• YOUR ASSIGNMENT: Identify all lines in the data containing the string "taken". Copy them out.

• RECORDS SHOWN:

--------------------------------------------------

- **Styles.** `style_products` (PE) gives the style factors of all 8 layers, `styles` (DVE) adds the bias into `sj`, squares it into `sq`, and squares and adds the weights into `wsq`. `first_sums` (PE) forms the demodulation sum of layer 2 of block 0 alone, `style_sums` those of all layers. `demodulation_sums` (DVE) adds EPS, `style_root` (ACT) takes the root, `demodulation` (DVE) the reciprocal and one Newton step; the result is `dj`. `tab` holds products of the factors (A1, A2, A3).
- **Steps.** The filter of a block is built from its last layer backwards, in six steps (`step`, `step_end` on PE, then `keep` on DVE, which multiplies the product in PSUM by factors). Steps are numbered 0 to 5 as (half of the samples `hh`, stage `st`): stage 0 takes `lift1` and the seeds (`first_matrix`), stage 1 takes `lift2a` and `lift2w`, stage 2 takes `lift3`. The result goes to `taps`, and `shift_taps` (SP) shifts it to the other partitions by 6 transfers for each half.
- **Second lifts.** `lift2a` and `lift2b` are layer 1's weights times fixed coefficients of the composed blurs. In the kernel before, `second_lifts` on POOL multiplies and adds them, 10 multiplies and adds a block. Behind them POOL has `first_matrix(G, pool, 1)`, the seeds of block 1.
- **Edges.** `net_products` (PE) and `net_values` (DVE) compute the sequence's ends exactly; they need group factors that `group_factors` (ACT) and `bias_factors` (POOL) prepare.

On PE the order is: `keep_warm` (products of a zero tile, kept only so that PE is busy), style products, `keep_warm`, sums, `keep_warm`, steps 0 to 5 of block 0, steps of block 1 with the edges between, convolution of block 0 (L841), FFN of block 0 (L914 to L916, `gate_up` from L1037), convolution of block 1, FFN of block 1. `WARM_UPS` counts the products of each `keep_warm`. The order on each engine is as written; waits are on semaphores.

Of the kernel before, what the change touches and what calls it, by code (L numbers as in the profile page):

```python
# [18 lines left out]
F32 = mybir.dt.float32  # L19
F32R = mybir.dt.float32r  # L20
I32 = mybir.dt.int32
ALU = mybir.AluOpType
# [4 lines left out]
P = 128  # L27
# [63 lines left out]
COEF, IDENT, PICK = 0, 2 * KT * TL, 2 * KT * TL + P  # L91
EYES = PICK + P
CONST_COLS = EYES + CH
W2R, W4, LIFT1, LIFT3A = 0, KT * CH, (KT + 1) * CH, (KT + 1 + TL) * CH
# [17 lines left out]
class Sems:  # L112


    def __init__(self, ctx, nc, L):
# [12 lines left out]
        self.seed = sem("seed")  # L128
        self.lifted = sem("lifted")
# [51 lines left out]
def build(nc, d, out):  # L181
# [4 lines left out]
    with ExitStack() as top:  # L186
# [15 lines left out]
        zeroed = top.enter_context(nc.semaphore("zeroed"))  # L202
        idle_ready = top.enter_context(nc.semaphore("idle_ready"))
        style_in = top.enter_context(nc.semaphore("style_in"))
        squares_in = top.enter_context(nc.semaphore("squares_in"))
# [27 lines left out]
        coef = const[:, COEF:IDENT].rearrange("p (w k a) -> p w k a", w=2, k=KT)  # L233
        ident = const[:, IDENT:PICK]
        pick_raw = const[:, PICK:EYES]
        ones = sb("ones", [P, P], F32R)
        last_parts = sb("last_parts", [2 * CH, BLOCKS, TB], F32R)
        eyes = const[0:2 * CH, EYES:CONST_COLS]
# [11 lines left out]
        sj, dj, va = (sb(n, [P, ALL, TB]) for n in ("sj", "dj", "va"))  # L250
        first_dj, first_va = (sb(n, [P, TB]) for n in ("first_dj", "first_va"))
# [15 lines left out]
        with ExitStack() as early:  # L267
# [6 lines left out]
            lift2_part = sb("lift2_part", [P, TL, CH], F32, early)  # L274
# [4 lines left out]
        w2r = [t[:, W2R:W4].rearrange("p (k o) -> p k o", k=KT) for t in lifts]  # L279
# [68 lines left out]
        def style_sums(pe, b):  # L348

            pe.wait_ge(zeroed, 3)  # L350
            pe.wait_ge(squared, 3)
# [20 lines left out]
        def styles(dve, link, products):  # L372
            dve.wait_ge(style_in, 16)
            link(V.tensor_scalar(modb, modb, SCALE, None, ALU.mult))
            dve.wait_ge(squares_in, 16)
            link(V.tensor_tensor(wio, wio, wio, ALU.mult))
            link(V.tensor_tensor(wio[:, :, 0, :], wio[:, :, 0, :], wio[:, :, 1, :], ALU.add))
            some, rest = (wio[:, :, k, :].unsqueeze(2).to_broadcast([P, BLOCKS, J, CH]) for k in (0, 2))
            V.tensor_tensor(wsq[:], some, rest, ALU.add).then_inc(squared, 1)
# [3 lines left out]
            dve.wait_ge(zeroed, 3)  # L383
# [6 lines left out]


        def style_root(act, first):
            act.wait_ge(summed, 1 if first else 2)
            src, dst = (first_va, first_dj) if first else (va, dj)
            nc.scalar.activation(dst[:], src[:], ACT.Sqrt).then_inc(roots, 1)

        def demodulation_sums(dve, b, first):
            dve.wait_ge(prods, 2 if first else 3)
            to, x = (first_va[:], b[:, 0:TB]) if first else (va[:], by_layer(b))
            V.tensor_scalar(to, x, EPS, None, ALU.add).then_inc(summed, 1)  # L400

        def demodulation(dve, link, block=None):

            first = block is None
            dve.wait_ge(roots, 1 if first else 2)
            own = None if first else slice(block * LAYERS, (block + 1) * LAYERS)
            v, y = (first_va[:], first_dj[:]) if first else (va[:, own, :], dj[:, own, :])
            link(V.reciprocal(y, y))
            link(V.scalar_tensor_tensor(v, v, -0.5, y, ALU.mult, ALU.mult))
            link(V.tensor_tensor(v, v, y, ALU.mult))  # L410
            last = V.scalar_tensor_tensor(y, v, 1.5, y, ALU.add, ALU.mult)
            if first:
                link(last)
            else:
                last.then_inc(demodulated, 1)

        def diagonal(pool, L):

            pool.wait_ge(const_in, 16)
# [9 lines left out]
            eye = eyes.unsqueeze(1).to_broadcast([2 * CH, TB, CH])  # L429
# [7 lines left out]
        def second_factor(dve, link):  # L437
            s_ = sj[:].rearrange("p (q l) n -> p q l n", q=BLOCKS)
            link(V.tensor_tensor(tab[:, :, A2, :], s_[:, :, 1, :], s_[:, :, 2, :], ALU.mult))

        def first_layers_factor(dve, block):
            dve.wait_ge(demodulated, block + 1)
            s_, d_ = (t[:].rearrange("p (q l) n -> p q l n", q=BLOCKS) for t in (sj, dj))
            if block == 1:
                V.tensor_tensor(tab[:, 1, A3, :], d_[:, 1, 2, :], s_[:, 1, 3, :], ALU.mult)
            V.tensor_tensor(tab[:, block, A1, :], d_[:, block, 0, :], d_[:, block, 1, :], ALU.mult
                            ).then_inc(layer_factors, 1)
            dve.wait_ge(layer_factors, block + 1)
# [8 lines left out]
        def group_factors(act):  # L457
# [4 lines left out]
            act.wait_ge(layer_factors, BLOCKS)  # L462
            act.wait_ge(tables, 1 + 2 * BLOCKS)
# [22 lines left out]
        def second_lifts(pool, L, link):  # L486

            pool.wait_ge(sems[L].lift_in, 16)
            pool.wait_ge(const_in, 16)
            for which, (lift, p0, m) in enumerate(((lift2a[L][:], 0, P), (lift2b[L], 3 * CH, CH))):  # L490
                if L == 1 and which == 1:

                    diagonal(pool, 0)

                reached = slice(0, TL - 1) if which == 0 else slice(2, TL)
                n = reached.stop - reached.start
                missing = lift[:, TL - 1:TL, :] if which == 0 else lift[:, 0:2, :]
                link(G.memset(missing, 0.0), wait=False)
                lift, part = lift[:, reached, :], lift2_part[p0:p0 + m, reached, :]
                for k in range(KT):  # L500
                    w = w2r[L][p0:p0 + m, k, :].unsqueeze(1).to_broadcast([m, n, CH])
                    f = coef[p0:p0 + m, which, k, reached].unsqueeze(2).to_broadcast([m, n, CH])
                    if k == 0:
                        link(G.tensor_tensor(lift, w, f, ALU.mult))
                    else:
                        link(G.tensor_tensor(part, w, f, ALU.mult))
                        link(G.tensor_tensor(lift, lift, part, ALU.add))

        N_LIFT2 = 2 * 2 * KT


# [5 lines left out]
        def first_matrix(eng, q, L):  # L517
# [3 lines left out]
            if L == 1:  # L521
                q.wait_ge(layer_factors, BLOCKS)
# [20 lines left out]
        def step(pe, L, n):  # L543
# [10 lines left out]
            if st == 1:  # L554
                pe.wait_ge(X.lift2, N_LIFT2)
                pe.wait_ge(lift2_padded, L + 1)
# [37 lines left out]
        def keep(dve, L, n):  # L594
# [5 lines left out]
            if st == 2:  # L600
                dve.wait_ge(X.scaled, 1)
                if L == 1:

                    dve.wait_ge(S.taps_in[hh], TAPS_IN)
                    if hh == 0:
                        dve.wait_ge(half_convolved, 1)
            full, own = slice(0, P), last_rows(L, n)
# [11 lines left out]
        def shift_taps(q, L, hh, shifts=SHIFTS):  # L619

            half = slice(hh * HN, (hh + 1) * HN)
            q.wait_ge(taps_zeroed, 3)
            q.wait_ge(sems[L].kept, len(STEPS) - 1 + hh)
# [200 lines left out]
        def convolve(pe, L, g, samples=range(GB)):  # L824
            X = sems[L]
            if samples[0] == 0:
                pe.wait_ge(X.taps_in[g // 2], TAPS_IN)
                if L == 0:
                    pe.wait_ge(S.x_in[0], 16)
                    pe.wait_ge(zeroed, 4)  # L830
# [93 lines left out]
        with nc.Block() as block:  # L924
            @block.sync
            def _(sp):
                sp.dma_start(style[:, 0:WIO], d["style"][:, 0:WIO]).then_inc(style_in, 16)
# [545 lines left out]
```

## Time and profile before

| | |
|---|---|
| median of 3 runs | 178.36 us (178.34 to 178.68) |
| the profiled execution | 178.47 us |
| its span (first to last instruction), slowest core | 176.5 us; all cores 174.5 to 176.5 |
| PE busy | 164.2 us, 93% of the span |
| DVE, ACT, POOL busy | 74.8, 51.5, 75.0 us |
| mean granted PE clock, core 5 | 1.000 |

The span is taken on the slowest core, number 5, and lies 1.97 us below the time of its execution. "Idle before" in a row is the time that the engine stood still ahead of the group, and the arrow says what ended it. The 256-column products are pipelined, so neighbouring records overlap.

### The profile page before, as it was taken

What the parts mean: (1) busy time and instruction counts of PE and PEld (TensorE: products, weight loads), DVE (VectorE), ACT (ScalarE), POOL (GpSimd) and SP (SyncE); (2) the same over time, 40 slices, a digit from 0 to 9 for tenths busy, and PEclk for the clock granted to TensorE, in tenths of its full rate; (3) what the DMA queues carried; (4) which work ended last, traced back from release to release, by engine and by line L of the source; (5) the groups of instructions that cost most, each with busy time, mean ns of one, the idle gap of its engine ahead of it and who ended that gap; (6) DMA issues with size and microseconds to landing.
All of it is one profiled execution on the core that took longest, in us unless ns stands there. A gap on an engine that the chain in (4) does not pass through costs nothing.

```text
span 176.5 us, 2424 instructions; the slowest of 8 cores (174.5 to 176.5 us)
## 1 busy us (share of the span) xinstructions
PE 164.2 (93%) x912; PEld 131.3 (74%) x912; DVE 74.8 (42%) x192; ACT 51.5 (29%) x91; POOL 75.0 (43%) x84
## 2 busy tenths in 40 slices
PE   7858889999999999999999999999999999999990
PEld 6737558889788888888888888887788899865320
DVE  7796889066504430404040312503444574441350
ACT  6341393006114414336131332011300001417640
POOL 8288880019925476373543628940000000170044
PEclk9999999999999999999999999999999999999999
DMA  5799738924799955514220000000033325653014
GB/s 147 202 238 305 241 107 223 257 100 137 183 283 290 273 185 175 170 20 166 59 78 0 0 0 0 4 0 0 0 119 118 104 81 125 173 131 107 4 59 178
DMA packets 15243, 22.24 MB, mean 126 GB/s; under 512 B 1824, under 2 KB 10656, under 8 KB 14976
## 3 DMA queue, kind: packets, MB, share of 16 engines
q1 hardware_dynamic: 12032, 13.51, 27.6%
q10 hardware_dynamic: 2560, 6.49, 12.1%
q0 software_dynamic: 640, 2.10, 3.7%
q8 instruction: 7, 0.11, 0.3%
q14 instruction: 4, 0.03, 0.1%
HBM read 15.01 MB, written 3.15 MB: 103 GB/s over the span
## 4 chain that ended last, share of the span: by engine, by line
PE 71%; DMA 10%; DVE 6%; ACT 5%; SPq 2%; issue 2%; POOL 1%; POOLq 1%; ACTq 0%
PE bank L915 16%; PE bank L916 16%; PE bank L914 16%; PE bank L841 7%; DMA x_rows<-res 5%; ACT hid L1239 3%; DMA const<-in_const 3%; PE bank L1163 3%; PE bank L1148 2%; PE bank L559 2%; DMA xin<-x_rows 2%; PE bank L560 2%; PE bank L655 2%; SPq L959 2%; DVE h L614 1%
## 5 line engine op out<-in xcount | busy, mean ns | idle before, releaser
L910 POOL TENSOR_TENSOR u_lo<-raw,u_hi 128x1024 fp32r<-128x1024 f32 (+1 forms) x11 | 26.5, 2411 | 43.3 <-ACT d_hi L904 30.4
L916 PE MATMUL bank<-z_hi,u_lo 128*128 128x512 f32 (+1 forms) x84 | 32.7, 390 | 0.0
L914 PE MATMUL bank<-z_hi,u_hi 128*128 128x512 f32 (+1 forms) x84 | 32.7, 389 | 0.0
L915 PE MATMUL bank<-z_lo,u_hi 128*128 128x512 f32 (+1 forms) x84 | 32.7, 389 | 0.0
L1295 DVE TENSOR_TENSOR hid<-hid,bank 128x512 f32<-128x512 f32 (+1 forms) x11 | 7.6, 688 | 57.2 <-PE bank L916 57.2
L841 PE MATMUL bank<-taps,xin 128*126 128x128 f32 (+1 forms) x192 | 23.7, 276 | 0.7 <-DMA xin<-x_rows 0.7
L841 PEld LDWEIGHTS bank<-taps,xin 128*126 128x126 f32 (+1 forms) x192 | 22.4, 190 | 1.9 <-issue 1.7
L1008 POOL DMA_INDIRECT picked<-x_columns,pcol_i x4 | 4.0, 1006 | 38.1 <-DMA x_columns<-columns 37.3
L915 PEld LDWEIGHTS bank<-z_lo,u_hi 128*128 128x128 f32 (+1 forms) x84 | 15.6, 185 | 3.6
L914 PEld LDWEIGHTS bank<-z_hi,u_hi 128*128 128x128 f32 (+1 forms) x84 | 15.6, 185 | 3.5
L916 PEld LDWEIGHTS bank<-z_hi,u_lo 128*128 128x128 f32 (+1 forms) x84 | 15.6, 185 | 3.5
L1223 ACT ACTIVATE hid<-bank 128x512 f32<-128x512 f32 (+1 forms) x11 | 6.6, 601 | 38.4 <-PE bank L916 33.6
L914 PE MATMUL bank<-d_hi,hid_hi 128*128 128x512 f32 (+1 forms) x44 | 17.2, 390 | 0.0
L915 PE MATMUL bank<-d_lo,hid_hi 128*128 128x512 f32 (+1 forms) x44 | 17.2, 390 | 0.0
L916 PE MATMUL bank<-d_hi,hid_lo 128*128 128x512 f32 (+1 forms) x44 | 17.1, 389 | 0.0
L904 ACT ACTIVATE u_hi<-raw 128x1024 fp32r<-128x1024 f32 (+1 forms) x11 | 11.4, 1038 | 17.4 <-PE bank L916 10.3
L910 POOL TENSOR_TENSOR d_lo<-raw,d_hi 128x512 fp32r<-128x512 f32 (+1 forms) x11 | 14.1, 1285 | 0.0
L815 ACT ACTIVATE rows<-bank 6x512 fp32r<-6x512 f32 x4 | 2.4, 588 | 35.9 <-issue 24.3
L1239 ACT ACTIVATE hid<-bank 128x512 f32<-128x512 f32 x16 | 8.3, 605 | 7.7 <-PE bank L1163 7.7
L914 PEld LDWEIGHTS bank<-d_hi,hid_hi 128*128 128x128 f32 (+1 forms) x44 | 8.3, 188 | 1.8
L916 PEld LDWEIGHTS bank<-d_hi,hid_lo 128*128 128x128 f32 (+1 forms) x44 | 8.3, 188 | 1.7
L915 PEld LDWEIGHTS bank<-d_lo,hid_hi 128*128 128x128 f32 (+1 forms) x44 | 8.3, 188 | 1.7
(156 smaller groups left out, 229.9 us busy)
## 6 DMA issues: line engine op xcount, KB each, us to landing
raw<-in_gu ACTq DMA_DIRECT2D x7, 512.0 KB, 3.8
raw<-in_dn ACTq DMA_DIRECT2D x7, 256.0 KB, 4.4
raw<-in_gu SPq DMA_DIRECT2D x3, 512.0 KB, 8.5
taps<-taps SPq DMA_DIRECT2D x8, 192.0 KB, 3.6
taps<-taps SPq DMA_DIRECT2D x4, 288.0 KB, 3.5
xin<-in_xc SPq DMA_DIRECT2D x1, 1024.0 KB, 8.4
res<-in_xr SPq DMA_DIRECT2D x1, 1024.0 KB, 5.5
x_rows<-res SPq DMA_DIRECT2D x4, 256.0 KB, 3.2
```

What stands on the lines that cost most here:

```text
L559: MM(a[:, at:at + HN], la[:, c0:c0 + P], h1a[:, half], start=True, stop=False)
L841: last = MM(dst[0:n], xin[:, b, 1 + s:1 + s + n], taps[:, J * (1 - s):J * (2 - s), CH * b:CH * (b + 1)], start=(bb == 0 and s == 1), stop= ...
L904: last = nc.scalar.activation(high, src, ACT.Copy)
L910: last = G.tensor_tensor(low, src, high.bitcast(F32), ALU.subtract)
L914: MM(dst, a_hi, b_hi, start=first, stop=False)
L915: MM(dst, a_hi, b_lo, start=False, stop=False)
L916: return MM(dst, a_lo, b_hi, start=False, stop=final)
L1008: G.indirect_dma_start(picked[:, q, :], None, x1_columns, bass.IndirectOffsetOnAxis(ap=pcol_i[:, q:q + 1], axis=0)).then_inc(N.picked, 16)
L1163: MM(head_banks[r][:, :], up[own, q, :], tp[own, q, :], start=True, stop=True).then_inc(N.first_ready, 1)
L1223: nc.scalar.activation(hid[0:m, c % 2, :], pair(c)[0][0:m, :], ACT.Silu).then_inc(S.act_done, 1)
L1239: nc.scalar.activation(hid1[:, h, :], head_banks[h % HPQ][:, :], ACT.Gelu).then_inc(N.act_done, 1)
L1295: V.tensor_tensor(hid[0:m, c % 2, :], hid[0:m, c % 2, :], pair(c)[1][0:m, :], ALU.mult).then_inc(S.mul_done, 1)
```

--------------------------------------------------

• OUTPUT FOR THIS EXERCISE:
The span is taken on the slowest core, number 5, and lies 1.97 us below the time of its execution. "Idle before" in a row is the time that the engine stood still ahead of the group, and the arrow says what ended it. The 256-column products are pipelined, so neighbouring records overlap.
### The profile page before, as it was taken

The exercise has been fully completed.